3. Challenges of adaptability in complex scenarios
Challenges : Lack of adaptability to complex needs and scenarios, low adoption rate and coverage.
Solution :
Huawei adopts a phased approach: first SFT tuning to deal with old features, and then using RAG to accelerate the generation of new features. Postal Savings Bank of China builds larger and more diverse test data sets for specific scenarios. Dewu enhances its ability to handle complex scenarios through continuous batch dialogue and expert experience input.
4. Integration and implementation challenges
Challenge : Integration of large models with existing testing processes, tools, and platforms.
Solution :
Baidu TestMate provides a wealth of visual interactive components, which can be embedded in the Web UI to achieve linkage with existing platforms. Huawei integrates the TestMate IDE plug-in to achieve online reasoning and streaming code generation. Postal Savings Bank of China integrates intelligent R&D and testing capabilities into the DevOps platform and testing platform to achieve seamless integration.
6. Future Development Trends
1. Technological evolution trend
The application of big models in behavior generation scenarios (such as use case execution, result analysis, automatic program repair, etc.) will continue to deepen. The introduction of multimodal large models will make testing smarter and able to handle multiple input forms including images, audio, etc. Customized model training will become more popular, and companies will perform domain tuning and vertical scenario optimization based on open source large models.
2. Application scenario expansion
Automatic defect repair: The entire process from defect detection to automatic code repair is intelligent. Full-scenario testing: covers the entire process from requirements analysis to acceptance testing. Intelligent test operation and maintenance: Use big models to manage the test environment, govern test data, etc.
3. Organizational change trends
Transformation of testing roles: Testers shift from writing tests to designing test strategies and analyzing results. Reconstruction of test system: Build new test platform and test process based on big model.
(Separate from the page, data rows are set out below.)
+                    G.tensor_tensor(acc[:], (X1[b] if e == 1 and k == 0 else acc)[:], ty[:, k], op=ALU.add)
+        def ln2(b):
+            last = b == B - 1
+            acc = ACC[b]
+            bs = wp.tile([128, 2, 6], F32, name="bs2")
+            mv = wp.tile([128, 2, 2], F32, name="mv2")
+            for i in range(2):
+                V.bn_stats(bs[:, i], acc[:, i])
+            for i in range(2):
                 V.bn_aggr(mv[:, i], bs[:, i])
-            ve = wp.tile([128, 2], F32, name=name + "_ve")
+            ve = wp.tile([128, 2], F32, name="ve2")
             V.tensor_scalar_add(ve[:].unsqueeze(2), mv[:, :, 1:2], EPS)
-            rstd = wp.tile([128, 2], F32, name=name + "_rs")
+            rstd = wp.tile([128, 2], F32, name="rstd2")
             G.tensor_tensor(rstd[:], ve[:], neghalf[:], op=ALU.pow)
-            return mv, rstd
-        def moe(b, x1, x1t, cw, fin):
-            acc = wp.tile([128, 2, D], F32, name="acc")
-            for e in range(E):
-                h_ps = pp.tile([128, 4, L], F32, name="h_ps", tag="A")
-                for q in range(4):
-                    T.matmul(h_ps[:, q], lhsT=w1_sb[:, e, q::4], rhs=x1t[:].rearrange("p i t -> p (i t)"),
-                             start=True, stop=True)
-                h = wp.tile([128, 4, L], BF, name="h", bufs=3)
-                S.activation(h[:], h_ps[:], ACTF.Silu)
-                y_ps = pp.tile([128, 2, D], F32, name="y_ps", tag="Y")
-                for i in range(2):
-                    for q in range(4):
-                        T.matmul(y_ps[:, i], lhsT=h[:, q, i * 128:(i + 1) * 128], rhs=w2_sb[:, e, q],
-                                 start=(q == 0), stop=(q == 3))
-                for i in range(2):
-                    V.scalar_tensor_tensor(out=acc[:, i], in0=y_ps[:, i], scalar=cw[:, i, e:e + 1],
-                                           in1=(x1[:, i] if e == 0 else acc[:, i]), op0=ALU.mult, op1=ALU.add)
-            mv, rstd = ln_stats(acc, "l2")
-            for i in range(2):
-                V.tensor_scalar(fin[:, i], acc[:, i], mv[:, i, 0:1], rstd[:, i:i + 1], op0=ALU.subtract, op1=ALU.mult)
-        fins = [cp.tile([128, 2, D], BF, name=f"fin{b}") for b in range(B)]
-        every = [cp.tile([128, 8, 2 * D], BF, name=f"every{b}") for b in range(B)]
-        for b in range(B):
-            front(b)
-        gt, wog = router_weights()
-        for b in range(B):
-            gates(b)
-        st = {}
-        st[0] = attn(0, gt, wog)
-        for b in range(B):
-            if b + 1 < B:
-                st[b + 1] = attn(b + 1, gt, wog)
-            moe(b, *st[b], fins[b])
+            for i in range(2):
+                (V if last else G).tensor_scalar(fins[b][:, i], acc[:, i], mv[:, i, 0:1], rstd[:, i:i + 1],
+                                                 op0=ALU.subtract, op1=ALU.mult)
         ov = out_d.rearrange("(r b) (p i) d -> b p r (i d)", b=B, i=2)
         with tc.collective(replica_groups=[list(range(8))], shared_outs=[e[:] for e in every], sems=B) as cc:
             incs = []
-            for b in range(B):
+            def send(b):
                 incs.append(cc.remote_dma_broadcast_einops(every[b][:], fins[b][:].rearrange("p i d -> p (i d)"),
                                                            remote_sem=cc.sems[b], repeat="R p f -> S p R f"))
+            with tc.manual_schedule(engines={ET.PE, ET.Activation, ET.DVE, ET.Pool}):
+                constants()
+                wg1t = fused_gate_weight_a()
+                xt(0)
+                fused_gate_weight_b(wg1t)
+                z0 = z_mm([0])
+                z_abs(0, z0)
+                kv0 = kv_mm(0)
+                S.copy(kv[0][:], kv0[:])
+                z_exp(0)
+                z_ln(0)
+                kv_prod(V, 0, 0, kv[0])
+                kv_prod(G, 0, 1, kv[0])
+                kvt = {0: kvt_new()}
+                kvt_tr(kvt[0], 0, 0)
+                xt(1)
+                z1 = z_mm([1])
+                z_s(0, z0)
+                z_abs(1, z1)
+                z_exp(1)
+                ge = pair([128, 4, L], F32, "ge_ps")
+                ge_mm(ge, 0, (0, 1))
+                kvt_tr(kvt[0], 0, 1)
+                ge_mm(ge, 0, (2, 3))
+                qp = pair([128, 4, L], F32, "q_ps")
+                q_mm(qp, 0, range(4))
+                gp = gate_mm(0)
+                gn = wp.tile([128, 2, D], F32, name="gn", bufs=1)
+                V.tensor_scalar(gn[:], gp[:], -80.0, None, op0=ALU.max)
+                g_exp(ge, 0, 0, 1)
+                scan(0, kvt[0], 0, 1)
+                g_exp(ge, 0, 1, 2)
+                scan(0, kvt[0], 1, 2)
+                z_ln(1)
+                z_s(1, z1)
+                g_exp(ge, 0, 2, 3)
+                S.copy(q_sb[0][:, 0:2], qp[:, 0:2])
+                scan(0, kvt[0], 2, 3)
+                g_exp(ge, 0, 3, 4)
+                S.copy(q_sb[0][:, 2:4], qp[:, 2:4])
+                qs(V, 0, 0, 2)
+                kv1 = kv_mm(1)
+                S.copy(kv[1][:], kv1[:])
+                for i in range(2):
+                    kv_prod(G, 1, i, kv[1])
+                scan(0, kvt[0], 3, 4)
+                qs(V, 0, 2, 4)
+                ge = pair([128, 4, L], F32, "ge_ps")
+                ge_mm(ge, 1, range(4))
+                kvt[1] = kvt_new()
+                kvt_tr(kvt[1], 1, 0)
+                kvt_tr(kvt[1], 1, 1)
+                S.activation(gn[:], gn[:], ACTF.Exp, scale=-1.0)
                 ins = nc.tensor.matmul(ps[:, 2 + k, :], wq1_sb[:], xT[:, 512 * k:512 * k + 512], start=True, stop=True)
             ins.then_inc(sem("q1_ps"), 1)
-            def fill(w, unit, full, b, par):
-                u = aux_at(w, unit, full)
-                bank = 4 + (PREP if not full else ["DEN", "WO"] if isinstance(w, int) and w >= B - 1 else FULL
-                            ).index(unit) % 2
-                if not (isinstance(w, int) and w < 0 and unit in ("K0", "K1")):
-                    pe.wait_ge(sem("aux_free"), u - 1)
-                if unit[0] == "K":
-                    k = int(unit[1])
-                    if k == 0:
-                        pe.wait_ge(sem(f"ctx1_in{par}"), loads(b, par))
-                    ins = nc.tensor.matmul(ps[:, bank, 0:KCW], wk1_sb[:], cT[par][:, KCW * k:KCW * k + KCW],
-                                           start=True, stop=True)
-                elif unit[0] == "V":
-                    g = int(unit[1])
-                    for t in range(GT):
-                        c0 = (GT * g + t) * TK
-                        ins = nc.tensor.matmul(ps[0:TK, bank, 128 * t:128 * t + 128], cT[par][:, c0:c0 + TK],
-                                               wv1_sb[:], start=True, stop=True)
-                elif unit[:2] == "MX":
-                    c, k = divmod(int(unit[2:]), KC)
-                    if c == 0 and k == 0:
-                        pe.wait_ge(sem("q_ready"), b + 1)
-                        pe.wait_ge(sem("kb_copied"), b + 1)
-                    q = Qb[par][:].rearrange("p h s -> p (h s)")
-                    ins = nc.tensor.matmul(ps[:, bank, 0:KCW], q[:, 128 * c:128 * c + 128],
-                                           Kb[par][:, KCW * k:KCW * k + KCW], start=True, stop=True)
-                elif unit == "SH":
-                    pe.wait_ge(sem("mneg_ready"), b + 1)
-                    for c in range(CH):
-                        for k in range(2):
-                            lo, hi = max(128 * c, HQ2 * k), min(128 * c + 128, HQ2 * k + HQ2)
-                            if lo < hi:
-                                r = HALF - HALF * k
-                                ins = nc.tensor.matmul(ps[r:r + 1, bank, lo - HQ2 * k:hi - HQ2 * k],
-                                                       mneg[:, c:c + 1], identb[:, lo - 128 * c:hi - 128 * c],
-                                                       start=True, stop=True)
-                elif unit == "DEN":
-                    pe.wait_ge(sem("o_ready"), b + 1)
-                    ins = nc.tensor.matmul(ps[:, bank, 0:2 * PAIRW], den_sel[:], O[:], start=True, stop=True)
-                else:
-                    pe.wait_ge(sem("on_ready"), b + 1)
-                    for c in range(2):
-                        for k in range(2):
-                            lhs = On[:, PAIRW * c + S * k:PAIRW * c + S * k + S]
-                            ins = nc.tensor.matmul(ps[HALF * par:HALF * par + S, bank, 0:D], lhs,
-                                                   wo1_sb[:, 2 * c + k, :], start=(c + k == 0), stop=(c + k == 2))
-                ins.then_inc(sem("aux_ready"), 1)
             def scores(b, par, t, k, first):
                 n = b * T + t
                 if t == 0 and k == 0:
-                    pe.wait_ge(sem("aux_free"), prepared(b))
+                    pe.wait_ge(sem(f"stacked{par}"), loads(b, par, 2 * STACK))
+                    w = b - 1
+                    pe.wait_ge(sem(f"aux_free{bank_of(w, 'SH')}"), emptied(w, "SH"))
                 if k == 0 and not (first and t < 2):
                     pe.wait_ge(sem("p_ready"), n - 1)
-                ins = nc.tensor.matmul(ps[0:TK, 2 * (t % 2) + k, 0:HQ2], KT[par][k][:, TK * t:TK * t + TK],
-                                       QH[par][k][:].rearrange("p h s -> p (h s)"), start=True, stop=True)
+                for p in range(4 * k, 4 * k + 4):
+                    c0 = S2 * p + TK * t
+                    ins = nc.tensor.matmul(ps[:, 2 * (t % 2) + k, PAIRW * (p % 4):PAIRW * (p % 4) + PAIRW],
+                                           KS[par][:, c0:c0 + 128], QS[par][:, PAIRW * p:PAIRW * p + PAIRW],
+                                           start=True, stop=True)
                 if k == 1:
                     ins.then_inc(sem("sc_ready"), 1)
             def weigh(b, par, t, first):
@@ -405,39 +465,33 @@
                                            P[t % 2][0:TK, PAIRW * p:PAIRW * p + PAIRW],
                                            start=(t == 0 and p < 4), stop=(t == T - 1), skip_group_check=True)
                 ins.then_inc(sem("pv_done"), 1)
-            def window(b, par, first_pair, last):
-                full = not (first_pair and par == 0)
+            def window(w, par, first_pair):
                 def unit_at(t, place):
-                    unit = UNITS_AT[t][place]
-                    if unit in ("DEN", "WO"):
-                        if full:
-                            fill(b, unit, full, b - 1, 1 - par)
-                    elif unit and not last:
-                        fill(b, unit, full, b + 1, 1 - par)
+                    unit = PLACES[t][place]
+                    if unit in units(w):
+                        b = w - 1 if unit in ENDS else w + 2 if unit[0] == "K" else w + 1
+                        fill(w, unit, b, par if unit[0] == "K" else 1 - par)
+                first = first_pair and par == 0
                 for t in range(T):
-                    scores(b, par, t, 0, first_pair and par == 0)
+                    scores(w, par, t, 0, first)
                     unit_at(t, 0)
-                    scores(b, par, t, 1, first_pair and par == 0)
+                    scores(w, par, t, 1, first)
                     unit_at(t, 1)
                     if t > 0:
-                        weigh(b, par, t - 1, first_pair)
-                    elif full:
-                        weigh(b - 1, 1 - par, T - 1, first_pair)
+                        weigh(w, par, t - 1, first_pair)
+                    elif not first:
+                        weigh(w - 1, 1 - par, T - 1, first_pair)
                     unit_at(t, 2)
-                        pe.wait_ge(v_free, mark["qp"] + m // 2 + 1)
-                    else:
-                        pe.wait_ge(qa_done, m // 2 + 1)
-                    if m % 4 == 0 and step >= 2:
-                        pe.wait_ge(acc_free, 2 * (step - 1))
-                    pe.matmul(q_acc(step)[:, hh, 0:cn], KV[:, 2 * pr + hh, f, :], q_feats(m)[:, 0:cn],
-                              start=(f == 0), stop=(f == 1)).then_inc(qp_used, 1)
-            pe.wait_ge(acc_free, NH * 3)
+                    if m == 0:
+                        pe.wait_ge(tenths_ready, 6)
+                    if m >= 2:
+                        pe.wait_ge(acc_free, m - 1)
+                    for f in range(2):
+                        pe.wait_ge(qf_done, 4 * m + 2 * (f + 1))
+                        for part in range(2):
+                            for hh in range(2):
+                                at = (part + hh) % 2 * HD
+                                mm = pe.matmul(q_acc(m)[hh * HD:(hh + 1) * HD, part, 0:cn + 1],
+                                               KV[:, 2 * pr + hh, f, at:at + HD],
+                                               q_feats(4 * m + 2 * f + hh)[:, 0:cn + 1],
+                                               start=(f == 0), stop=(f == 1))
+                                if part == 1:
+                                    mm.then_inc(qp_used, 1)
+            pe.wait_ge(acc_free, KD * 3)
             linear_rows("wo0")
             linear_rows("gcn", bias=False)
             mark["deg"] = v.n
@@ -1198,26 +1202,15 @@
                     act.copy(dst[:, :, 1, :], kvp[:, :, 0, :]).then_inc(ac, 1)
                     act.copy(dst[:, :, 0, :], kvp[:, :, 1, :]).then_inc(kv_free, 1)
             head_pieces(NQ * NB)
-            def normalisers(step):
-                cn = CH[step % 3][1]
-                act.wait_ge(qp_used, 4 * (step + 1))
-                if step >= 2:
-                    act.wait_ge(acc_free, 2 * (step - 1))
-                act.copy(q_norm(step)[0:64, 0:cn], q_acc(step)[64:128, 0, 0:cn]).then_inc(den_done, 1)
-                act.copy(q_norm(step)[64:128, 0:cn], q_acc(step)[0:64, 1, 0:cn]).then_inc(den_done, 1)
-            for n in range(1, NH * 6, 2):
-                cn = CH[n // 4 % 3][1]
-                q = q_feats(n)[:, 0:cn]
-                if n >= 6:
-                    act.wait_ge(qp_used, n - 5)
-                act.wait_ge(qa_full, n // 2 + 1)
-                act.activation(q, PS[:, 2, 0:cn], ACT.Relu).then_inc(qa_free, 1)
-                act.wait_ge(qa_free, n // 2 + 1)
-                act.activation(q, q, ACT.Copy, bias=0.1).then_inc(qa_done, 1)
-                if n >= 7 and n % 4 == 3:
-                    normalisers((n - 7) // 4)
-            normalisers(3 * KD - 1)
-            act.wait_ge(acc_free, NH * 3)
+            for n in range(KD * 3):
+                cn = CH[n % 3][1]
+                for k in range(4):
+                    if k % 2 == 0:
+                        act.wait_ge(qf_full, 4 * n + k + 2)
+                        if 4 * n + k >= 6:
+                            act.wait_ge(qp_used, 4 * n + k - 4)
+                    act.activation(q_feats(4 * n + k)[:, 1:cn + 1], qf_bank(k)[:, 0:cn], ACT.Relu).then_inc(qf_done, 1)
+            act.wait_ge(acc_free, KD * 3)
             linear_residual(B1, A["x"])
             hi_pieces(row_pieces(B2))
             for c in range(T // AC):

Human-machine collaboration mode: People and large models work together to give full play to their respective advantages.
VII. Conclusion and Recommendations
1. Conclusion
The application of big models in the field of software testing has achieved significant results, mainly in terms of improved test efficiency, improved test quality, and enhanced test coverage. However, current applications are still mainly in text generation scenarios, and there are challenges such as data quality, model reasoning, and adaptability to complex scenarios.
2. Recommendations for Enterprises
Develop a phased application strategy : start with relatively mature scenarios such as test case generation, and gradually expand to more complex scenarios.
Focus on data accumulation and governance : Build a high-quality test database to provide a foundation for large-scale model applications.
Adopt a hybrid technology route : combine RAG, prompt engineering, model fine-tuning and other technologies to improve generation quality.
Emphasis on integration with existing systems : Ensure seamless integration of large models with existing testing platforms and tools.
Focus on improving the capabilities of testers : train testers to master large-scale model application skills and adapt to role changes.
Continuous evaluation and optimization : Establish an effective evaluation system, quantify the application effect of large models, and continuously optimize.